Nous étions toujours une colonie, celle d'une autre puissance impérialiste. C'est dans ce contexte que le pays retrouva ses deux visages : d'un côté, celui de la légalité et de l'autre, celui qui échappe au contrôle du gouvernement et de ses institutions.

ryan

Le voyageur ordinaire qui vient séjourner à Porto Rico pour une courte période fait souvent l'amalgame entre les deux. Il passera par exemple quelques jours dans le vieux San Juan, se promènera dans ses paisibles rues pavées. Entre les musées, les statues et les monuments, il constatera la présence de restaurants McDonald's et Burger King, d'hôtels avec des murs en trompe-l'oeil de style Art déco, comme on n'en voit qu'à Miami Beach, puis se demandera : "Mais dans quel pays suis-je ?" pour arriver à la conclusion que Porto Rico n'est guère qu'une extension des Etats-Unis. Peut-être aura-t-il même la malchance d'atterrir dans la discothèque d'un complexe hôtelier d'Isla Verde, une zone touristique fort populaire auprès des dames du New Jersey accro de casinos, et des couples de jeunes mariés du Wisconsin qui viennent y passer leur lune de miel caribéenne. Il finira alors par penser que les Etats-Unis ont complètement englouti Porto Rico. Mais ce voyageur n'aura pas vu le Porto Rico qui se trouve de l'autre côté des remparts.
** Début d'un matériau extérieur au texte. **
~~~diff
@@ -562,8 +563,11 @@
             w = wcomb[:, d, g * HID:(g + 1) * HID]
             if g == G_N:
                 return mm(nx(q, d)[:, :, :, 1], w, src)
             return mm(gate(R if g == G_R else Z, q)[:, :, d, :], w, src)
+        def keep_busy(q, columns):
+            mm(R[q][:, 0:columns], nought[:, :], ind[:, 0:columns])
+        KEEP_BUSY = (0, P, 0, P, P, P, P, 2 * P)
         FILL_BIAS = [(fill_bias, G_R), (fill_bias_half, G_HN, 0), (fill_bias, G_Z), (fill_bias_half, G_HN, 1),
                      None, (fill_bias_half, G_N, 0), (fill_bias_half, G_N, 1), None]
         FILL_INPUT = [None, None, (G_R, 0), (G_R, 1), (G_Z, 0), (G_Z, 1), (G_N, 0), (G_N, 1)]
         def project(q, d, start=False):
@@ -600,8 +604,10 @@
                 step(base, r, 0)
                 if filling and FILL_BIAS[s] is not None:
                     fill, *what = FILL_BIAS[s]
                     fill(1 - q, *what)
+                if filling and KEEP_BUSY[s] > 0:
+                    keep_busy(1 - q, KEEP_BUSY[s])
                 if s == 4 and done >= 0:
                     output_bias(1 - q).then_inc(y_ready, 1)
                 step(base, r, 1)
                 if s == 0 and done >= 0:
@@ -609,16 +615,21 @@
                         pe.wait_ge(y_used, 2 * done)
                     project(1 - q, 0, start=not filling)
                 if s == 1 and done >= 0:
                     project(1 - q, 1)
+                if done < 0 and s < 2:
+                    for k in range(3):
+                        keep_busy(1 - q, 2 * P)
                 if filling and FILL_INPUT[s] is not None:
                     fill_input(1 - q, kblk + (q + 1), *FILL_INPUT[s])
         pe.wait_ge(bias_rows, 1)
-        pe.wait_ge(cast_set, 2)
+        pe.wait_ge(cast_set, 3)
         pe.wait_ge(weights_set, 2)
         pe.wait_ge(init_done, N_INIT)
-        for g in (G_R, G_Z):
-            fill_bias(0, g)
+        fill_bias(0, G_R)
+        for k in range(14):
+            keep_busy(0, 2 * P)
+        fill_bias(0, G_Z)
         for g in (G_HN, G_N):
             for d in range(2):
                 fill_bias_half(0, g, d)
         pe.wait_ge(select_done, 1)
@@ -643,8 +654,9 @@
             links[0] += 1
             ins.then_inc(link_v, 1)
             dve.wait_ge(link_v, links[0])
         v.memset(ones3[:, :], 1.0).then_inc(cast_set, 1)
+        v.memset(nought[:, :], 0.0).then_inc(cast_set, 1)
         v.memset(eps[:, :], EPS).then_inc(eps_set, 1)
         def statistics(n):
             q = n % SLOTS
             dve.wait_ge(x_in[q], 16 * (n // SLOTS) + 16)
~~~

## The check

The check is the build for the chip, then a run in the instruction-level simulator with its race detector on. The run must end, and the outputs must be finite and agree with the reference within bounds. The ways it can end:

Ce Porto Rico-là, il faut s'y rendre en voiture et avec un minimum de préparation. Imaginons maintenant que ce voyageur décide de rester dans l'un des hauts lieux touristiques situés sur les plages de l'est de l'île (Río Mar, Palmas del Mar ou l'hôtel Conquistador) et que nous sommes le dernier week-end de juillet. Après avoir passé toute la journée à rôtir sur la plage, il se procure une voiture et emprunte la route principale (la "65 de Infantería") en direction de Loiza. Il arrive à Santiago Apóstol quand les fêtes du village battent leur plein, soit le jour de la fête des enfants, soit le jour de la fête des femmes ou bien le jour de la fête des hommes. Il est entraîné dans une vegigante [mascarade dans laquelle les costumes représentent des personnages ridicules], par une horde de monstres portant des masques en noix de coco, affublés de cornes en feuilles de palmier et brandissant des vessies de vaches gonflées censées chasser les mauvais esprits. Il croisera peut-être un homme à cheval qui le déposera à Mediana Alta où, le soir, les gens se retrouvent pour danser au clair de lune et au rythme des tambours que nous appelons barriles de bomba [barils explosifs].

café

Imaginons sinon que nous sommes le 19 juillet. Notre voyageur emprunte la même route, mais cette fois-ci en direction de Ceiba. Il passe l'après-midi dans le village de Naguabo où il assiste à la procession de la Vierge du Carmel. Il s'agit en fait de la procession de trois vierges différentes : l'une rejoint le port du village par les terres, l'autre arrive à l'embarcadère d'Humacao par canot et la troisième est portée dans les airs jusqu'à l'église.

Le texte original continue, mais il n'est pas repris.